Parse inner HTML tables to a DataTable issue from a web page

Hi All,

         I need to parse inner HTML tables from a web page and I am using HTML Agility pack for it. Here is my HTML table and C# code.
Here is the issue. I have 3 Inner HTML tables.

1st Inner table - 3 rd level
2 nd HTML table  - 3 rd level
3 rd HTML table - 2 nd Level

When looping through the Main HTML table, it has to stop at the third level and has to populate the DataTable as there is the first inner table. But instead it's going to the next level and populating the table.

Same thing with the 2 nd table.

For 3 HTML table, it has to come out the 3 rd loop and has to populate the DataTable.

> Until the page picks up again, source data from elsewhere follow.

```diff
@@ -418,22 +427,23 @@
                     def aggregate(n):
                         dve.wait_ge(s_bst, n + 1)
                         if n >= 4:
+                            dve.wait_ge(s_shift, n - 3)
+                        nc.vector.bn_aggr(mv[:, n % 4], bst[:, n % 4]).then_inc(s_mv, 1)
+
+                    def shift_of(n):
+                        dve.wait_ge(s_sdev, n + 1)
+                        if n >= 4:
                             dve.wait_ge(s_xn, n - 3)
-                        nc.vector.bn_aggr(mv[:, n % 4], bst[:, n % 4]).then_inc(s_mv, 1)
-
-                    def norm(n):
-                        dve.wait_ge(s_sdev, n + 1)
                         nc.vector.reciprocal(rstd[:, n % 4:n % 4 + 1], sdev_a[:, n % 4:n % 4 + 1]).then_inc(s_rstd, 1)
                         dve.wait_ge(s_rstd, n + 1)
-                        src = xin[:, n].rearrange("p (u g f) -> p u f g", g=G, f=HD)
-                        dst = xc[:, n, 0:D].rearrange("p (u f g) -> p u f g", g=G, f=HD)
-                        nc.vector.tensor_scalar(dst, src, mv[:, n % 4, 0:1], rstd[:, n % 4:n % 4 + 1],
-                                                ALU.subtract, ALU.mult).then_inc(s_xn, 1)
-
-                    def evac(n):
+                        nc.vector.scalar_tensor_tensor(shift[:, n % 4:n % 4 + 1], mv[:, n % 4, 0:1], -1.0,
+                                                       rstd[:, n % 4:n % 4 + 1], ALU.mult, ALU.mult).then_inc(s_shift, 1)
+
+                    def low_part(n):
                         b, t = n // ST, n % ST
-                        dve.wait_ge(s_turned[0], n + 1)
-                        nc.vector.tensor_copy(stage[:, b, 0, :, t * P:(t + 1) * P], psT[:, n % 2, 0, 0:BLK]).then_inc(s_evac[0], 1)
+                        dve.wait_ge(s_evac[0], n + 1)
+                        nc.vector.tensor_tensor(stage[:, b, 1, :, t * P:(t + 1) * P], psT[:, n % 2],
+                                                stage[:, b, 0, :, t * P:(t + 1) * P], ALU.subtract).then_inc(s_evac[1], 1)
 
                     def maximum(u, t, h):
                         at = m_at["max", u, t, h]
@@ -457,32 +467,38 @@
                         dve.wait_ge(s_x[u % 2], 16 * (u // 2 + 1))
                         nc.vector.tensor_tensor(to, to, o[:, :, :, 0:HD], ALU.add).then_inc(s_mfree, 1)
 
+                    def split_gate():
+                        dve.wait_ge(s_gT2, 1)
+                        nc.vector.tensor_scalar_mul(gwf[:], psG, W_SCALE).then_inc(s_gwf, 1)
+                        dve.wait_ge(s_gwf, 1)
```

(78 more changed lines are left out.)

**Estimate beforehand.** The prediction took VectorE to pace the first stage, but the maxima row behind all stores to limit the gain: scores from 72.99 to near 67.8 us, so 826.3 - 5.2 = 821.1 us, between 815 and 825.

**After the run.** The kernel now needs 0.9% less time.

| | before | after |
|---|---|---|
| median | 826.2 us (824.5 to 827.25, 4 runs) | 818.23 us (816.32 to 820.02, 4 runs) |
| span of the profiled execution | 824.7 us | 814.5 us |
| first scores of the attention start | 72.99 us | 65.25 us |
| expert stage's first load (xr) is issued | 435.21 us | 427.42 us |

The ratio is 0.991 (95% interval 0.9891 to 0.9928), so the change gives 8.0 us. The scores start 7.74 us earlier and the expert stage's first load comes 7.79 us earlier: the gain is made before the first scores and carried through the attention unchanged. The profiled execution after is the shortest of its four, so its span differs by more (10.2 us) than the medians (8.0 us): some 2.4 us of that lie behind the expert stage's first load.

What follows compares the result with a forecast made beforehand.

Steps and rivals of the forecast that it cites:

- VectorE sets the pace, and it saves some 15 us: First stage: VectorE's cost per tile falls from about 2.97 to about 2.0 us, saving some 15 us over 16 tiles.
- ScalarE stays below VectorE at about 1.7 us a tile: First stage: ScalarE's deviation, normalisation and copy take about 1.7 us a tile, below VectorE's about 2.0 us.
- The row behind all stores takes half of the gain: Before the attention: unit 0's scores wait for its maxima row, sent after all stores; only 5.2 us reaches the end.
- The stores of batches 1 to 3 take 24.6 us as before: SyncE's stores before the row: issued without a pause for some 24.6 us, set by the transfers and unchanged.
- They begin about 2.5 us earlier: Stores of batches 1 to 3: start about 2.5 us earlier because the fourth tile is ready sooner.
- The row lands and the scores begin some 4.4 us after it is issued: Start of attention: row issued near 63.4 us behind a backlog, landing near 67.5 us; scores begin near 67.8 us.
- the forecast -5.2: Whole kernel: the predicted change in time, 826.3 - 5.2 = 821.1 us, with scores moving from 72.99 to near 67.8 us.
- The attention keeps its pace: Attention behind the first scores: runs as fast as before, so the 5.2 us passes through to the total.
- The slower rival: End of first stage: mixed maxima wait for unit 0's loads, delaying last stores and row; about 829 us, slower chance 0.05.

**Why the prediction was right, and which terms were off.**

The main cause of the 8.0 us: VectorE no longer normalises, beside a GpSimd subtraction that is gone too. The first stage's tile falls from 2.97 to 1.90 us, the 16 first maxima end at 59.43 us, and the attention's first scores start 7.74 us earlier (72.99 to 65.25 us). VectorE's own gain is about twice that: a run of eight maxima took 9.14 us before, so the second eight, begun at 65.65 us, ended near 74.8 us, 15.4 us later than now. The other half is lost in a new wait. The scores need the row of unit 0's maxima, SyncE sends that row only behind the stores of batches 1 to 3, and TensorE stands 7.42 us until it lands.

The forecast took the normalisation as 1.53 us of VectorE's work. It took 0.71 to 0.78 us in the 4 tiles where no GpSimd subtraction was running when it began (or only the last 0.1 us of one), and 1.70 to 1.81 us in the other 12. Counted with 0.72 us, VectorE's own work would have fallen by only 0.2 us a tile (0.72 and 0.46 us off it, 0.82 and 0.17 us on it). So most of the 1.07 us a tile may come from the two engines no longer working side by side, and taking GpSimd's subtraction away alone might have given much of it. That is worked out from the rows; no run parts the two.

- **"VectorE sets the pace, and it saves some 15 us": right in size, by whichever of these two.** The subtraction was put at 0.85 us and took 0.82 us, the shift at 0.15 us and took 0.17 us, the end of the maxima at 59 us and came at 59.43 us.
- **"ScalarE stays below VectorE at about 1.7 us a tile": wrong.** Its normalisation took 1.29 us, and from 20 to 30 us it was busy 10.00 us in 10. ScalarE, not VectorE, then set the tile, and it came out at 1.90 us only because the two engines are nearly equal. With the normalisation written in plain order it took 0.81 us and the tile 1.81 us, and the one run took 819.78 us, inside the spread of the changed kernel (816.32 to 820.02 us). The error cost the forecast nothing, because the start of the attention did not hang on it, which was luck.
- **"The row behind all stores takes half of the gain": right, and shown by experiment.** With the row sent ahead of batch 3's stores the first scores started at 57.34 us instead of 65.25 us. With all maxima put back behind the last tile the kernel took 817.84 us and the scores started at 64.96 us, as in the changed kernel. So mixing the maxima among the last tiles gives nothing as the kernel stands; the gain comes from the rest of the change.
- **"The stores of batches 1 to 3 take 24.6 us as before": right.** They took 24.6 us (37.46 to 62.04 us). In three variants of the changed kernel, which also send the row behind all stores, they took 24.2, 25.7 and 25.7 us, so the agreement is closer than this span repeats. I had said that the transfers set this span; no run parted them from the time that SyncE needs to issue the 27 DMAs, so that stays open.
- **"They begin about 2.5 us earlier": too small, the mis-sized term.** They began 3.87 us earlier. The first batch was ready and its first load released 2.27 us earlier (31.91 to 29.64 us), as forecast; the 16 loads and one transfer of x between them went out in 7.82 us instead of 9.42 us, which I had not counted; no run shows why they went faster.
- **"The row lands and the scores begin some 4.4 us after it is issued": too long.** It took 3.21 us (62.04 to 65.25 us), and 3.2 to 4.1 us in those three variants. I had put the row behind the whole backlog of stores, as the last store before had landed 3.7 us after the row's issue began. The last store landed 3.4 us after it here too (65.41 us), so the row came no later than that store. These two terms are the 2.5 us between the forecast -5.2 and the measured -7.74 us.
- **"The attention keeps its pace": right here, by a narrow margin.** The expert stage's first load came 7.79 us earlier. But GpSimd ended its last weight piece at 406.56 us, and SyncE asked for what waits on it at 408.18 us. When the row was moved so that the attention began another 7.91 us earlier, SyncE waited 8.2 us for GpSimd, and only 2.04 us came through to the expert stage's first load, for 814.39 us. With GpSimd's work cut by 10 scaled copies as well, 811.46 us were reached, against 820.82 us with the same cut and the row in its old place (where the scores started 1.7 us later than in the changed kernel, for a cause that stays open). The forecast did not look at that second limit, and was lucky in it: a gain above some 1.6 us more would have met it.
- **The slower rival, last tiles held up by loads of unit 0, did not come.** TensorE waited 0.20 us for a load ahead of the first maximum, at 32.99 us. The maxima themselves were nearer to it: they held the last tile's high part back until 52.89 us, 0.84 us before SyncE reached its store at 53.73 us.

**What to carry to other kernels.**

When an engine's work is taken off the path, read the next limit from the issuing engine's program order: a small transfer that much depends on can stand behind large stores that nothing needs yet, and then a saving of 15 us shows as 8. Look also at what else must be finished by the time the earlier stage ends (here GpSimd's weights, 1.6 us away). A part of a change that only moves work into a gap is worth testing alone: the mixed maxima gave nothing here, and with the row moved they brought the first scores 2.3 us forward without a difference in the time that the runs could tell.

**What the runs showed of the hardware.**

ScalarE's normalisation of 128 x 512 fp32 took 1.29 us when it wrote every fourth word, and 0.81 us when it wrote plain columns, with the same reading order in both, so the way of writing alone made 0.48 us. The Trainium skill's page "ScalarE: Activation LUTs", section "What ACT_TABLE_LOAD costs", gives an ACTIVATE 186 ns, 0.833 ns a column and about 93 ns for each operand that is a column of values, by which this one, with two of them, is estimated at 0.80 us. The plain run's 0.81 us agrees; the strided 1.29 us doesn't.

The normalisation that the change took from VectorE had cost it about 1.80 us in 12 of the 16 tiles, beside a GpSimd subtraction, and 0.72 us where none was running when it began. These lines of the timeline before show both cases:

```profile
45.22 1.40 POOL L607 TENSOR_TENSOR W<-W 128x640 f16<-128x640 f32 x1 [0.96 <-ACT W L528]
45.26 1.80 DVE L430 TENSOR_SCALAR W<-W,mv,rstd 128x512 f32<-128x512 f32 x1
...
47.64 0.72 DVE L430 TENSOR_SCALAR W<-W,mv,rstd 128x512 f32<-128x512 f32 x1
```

Can someone guide me, where exactly i ma doing mistake in my code and what is the error.






<table>                  
 <tr>
       <td>
       <table>
            <tr>
                  <td>
                        <table>
                              <tr>
                              <td><b>Daily Backup Failed Client Report - Corporate</b></font></td>
                              </tr>
                        </table>
                  </td>
                  <td>
                        <table>
                              <tr>
                              <td>Last Day: 8/28/14 09:06 - 8/29/14 09:06</td>
                              </tr>
                              <tr>
                              <td>NetBackup Master and Media Servers</td>
                              </tr>
                        </table>
                  </td>
            </tr>
      </table>
      </td>
</tr>            
<tr>
      <td>
      <!-------------------- the actual table ------------------------>
      <table>
            <tr>
                        <td>1</td>
                        <td>2</td>
                        <td>3</td>
            </tr>
            <tr>
                        <td>1</td>
                        <td>2</td>
                        <td>3</td>
            </tr>
            <tr>
                        <td>1</td>
                        <td>2</td>
                        <td>3</td>
            </tr>
            <tr>
                        <td>1</td>
                        <td>2</td>
                        <td>3</td>
            </tr>

      </table>
      </td>
</tr>
      
<tr>
      <td><br><hr>Generated by Data Protection Advisor v6.1.0 (Build 85670)<br>Date: 8/29/14 09:08</td>
</tr>
</table>


                    foreach (HtmlNode table in doc.DocumentNode.SelectNodes("//table"))
                    {
                        ///This is the table.
                        foreach (HtmlNode row in table.SelectNodes("tr").Skip(1))
                        {
                            ///This is the row.
                           foreach (HtmlNode cell in row.SelectNodes("td"))
                             ///can also use "th|td", but right now we ONLY need td
                             {
                                 //This is the cell.
                                if (cell.InnerHtml.Contains("table"))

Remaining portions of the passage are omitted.